There are all sorts of crazy perspectives going on here. My goal was to feel as if I were walking over the dunes and seeing the whole horizon open up. I sat on the bee-yoo-tee-ful beach for an hour and a half studying all the colors, the boats and ferries, all the people and their beach toys, even moving the land forms into a better composition.

 I took photos of the house to help me work on the details at home. The four boys also had to be done at home from a compilation of a handful of photos provided by the client. In the photos, the boys were all on the porch, so you can see that I had to make major modifications.

 It was all a secret as these things usually are. And I was told that it was a big hit.



And here’s a nicer exposure of a closeup of the beach and the boys.



And while we were in Hull I drew this carousel, the last remaining relic of Paragon Park, the old Nantasket Beach amusement park. It was also a request from the same client. To add to the challenge, I drew the horses as they were spinning around. Fun. I love carousels.

The carousel has been housed in its own building and lovingly preserved by a non-profit organization. It’s still fully functional. Individual horses are sponsored by generous donors, either annually or in perpetuity.


And on the way home from Hull the road to Boston unexpectedly turned left, we continued straight, and we ended up on Hough’s Neck, a short peninsula in Quincy with this view of the Boston skyline.

 I didn’t even get out of the car, and I had it down on paper in minutes, including part of the car’s windshield.
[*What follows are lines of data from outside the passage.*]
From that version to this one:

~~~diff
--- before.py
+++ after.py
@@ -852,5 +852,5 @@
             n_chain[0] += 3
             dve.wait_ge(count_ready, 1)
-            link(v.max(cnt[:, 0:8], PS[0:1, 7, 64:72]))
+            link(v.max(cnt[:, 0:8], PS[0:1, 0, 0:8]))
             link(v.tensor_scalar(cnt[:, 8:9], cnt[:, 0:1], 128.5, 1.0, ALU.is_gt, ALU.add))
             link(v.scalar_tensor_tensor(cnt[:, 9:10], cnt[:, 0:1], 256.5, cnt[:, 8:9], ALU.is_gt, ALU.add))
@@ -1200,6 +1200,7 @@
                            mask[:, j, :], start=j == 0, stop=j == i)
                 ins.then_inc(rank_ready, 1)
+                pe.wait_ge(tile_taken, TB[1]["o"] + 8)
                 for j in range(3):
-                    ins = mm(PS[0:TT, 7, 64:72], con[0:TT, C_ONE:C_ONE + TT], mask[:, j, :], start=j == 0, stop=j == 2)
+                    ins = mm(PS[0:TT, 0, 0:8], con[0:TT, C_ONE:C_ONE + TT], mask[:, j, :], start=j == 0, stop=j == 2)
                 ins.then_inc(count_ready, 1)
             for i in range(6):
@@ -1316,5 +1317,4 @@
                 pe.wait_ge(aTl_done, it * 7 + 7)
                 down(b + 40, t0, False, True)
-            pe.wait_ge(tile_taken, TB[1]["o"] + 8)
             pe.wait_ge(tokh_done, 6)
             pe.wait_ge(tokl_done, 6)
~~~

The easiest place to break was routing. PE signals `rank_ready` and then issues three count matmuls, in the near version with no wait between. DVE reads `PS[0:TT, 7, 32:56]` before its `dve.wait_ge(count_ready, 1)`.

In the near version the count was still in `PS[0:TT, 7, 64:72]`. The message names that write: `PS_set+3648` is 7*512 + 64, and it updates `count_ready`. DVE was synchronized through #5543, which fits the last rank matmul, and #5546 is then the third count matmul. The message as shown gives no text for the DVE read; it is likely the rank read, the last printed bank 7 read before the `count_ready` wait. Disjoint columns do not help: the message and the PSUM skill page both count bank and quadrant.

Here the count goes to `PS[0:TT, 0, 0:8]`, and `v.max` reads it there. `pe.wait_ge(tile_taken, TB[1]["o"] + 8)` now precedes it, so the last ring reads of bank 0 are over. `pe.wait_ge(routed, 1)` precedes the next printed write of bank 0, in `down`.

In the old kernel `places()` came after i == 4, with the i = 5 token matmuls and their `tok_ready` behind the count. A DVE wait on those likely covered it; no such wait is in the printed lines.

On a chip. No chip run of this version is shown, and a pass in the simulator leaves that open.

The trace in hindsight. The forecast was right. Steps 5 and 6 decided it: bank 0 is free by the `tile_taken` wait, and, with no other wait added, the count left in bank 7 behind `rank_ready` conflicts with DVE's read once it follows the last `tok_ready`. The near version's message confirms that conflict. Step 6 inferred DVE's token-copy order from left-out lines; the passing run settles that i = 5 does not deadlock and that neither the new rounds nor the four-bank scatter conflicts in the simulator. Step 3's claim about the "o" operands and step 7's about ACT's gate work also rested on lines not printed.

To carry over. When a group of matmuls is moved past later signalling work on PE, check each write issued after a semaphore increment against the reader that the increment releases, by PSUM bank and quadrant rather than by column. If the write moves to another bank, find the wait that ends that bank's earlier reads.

You see an airplane heading right into Logan Airport. It is one of those exciting and scary airports nearly surrounded by water.


 Last week was our wedding anniversary. For the second year in a row, we had a very nice brunch at Lakeside Grille at Church Landing in Meredith, NH. On our walk afterwards, I drew some end-of-summer lush gardens.

 I was purposely emulating another artist’s style here, Reuven Dattner from Israel. I don’t know him. He posts online daily, and I enjoy following his work. It was very entertaining to draw with red and purple gel pens. The watercolor was added at home.